→ EXERCISE
Needed from the data below: every line from the one with "Verdict before the" up to and including the one with "Current Instruction I-1216", repeated exactly and with nothing else.

[Items listed in a dataset]
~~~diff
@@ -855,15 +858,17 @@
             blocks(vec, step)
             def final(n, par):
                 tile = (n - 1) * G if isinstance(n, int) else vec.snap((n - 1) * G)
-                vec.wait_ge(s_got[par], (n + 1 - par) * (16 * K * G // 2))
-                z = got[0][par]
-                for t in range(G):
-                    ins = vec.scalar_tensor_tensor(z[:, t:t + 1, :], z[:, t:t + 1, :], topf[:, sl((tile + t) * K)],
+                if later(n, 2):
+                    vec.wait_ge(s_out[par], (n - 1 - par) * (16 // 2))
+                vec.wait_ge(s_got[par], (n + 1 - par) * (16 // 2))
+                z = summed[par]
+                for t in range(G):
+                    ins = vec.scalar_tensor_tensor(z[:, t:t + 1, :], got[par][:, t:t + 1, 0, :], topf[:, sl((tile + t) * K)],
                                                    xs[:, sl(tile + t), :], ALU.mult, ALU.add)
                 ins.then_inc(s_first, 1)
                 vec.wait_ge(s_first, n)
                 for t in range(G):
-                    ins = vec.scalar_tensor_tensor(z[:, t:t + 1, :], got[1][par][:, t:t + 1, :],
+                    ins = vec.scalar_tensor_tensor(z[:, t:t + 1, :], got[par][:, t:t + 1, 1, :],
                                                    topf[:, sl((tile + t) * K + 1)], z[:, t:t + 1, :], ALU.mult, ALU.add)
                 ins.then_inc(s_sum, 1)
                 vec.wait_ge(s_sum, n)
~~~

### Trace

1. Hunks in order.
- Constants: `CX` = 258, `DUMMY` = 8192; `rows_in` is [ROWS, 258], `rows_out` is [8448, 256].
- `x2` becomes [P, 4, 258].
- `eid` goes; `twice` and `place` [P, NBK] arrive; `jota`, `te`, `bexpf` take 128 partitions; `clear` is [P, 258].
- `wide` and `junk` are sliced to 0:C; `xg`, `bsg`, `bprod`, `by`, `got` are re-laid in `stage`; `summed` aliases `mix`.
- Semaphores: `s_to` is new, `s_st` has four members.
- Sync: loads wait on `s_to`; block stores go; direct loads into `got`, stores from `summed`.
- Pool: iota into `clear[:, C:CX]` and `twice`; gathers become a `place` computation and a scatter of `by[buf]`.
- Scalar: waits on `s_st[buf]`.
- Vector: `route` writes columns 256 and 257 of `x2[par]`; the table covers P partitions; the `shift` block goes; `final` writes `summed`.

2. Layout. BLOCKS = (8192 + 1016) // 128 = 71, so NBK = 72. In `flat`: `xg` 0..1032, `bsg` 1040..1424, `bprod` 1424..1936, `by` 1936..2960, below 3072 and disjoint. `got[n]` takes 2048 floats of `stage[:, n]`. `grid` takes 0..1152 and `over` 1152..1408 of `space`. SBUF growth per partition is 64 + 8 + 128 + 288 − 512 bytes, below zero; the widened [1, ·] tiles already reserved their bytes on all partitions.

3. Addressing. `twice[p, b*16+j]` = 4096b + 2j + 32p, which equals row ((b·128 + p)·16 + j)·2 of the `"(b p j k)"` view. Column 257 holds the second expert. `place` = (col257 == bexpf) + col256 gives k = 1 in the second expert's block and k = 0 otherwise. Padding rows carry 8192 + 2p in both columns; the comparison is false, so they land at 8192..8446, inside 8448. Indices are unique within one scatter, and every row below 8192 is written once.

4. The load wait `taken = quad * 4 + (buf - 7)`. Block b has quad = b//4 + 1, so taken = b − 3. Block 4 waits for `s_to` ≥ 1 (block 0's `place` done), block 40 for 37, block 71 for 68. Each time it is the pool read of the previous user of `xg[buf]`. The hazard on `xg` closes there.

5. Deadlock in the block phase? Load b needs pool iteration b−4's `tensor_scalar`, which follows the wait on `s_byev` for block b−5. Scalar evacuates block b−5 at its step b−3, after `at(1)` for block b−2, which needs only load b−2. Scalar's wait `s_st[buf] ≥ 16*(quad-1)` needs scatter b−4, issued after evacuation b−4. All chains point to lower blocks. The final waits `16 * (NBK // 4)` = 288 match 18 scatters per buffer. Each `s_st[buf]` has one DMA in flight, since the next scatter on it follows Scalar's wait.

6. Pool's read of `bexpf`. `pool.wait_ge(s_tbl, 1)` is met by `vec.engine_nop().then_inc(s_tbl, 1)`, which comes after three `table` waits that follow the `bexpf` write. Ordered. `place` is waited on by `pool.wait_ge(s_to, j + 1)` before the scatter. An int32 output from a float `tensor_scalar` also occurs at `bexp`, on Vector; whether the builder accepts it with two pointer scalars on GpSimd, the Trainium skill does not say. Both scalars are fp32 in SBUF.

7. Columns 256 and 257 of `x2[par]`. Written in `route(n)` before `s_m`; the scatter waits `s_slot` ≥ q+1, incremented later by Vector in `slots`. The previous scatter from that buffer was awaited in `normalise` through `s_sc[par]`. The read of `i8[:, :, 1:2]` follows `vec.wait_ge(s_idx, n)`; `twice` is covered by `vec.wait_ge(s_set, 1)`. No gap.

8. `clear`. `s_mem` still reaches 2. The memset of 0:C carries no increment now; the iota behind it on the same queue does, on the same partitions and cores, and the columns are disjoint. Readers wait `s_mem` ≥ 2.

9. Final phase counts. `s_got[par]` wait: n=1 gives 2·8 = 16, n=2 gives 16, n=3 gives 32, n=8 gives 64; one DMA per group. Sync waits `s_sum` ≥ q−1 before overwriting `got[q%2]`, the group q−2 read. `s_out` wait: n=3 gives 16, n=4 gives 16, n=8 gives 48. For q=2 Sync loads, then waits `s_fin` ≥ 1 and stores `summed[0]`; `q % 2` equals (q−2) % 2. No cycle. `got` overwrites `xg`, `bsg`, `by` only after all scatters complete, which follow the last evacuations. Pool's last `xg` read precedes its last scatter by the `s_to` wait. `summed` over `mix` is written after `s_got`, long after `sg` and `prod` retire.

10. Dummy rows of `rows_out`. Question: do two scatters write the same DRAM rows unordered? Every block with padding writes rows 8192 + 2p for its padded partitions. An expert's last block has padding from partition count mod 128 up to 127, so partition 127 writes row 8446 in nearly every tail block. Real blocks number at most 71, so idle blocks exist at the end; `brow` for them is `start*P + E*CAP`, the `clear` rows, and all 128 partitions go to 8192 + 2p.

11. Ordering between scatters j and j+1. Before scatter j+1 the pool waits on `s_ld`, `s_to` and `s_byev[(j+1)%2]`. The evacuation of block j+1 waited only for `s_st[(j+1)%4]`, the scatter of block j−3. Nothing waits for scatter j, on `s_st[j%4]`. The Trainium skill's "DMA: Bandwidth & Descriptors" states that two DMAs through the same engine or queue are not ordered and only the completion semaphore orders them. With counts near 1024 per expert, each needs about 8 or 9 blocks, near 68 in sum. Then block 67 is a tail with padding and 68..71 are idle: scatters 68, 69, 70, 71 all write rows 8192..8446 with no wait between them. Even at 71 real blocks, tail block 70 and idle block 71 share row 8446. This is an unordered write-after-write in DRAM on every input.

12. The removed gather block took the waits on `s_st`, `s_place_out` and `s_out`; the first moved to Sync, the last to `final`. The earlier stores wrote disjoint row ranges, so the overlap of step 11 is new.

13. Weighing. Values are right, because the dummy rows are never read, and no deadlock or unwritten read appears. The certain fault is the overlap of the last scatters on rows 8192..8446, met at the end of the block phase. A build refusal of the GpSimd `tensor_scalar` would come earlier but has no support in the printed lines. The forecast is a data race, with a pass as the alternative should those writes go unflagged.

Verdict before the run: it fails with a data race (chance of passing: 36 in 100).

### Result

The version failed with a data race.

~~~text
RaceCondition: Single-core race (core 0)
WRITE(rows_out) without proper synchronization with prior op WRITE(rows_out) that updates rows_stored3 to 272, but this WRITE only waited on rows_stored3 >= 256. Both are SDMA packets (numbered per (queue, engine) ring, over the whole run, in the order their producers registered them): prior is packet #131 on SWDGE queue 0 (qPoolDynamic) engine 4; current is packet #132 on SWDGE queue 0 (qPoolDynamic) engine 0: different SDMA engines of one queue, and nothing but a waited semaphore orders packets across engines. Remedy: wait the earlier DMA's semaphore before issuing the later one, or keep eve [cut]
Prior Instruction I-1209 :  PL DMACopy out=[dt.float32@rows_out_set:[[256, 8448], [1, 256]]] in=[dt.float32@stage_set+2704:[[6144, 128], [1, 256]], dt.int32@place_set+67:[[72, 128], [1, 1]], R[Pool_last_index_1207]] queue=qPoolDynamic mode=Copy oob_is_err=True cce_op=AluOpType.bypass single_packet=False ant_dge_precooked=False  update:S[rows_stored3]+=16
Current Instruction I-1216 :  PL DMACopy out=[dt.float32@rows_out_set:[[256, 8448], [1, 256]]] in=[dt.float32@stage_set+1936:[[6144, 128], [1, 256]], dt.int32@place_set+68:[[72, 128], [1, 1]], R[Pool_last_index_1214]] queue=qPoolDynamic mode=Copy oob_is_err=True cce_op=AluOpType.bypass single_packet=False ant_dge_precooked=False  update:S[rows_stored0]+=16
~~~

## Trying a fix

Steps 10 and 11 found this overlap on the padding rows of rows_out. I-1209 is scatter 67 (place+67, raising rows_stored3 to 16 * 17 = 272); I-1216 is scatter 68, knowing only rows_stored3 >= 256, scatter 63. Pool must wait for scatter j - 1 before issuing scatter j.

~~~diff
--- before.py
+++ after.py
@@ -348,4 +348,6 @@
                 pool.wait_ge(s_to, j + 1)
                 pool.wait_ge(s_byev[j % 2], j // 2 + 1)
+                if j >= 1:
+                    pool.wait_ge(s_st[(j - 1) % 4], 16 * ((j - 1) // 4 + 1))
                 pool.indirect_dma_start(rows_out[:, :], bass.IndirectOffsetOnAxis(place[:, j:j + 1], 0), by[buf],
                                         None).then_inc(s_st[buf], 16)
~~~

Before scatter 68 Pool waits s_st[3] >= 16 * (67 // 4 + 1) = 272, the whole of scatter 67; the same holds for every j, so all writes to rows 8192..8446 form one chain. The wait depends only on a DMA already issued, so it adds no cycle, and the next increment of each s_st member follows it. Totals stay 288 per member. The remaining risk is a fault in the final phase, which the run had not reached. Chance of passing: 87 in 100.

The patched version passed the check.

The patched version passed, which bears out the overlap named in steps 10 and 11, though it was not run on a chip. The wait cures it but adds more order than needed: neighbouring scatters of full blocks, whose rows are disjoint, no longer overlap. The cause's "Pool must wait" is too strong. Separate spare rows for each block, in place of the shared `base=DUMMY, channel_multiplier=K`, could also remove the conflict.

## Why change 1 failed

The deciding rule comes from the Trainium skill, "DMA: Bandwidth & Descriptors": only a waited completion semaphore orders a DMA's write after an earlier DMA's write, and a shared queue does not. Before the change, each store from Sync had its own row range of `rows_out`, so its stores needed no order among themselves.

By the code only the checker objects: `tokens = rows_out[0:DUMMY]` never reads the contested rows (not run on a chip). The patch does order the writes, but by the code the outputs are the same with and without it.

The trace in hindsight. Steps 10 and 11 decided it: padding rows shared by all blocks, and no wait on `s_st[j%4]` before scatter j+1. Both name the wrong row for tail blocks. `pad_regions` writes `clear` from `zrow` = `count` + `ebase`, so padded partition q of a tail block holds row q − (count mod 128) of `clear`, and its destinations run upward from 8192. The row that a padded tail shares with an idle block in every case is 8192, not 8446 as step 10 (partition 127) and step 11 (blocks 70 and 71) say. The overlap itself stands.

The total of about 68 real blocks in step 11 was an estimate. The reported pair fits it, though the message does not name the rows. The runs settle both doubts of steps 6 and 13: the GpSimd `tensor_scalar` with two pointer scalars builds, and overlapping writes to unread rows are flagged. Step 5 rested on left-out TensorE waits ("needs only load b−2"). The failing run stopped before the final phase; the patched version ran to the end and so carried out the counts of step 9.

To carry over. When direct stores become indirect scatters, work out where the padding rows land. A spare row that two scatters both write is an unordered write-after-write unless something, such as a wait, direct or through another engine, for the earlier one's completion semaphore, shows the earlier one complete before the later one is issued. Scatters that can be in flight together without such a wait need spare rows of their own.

→ OUTPUT FOR THIS EXERCISE
Verdict before the run: it fails with a data race (chance of passing: 36 in 100).

### Result

The version failed with a data race.

~~~text
RaceCondition: Single-core race (core 0)
WRITE(rows_out) without proper synchronization with prior op WRITE(rows_out) that updates rows_stored3 to 272, but this WRITE only waited on rows_stored3 >= 256. Both are SDMA packets (numbered per (queue, engine) ring, over the whole run, in the order their producers registered them): prior is packet #131 on SWDGE queue 0 (qPoolDynamic) engine 4; current is packet #132 on SWDGE queue 0 (qPoolDynamic) engine 0: different SDMA engines of one queue, and nothing but a waited semaphore orders packets across engines. Remedy: wait the earlier DMA's semaphore before issuing the later one, or keep eve [cut]
Prior Instruction I-1209 :  PL DMACopy out=[dt.float32@rows_out_set:[[256, 8448], [1, 256]]] in=[dt.float32@stage_set+2704:[[6144, 128], [1, 256]], dt.int32@place_set+67:[[72, 128], [1, 1]], R[Pool_last_index_1207]] queue=qPoolDynamic mode=Copy oob_is_err=True cce_op=AluOpType.bypass single_packet=False ant_dge_precooked=False  update:S[rows_stored3]+=16
Current Instruction I-1216 :  PL DMACopy out=[dt.float32@rows_out_set:[[256, 8448], [1, 256]]] in=[dt.float32@stage_set+1936:[[6144, 128], [1, 256]], dt.int32@place_set+68:[[72, 128], [1, 1]], R[Pool_last_index_1214]] queue=qPoolDynamic mode=Copy oob_is_err=True cce_op=AluOpType.bypass single_packet=False ant_dge_precooked=False  update:S[rows_stored0]+=16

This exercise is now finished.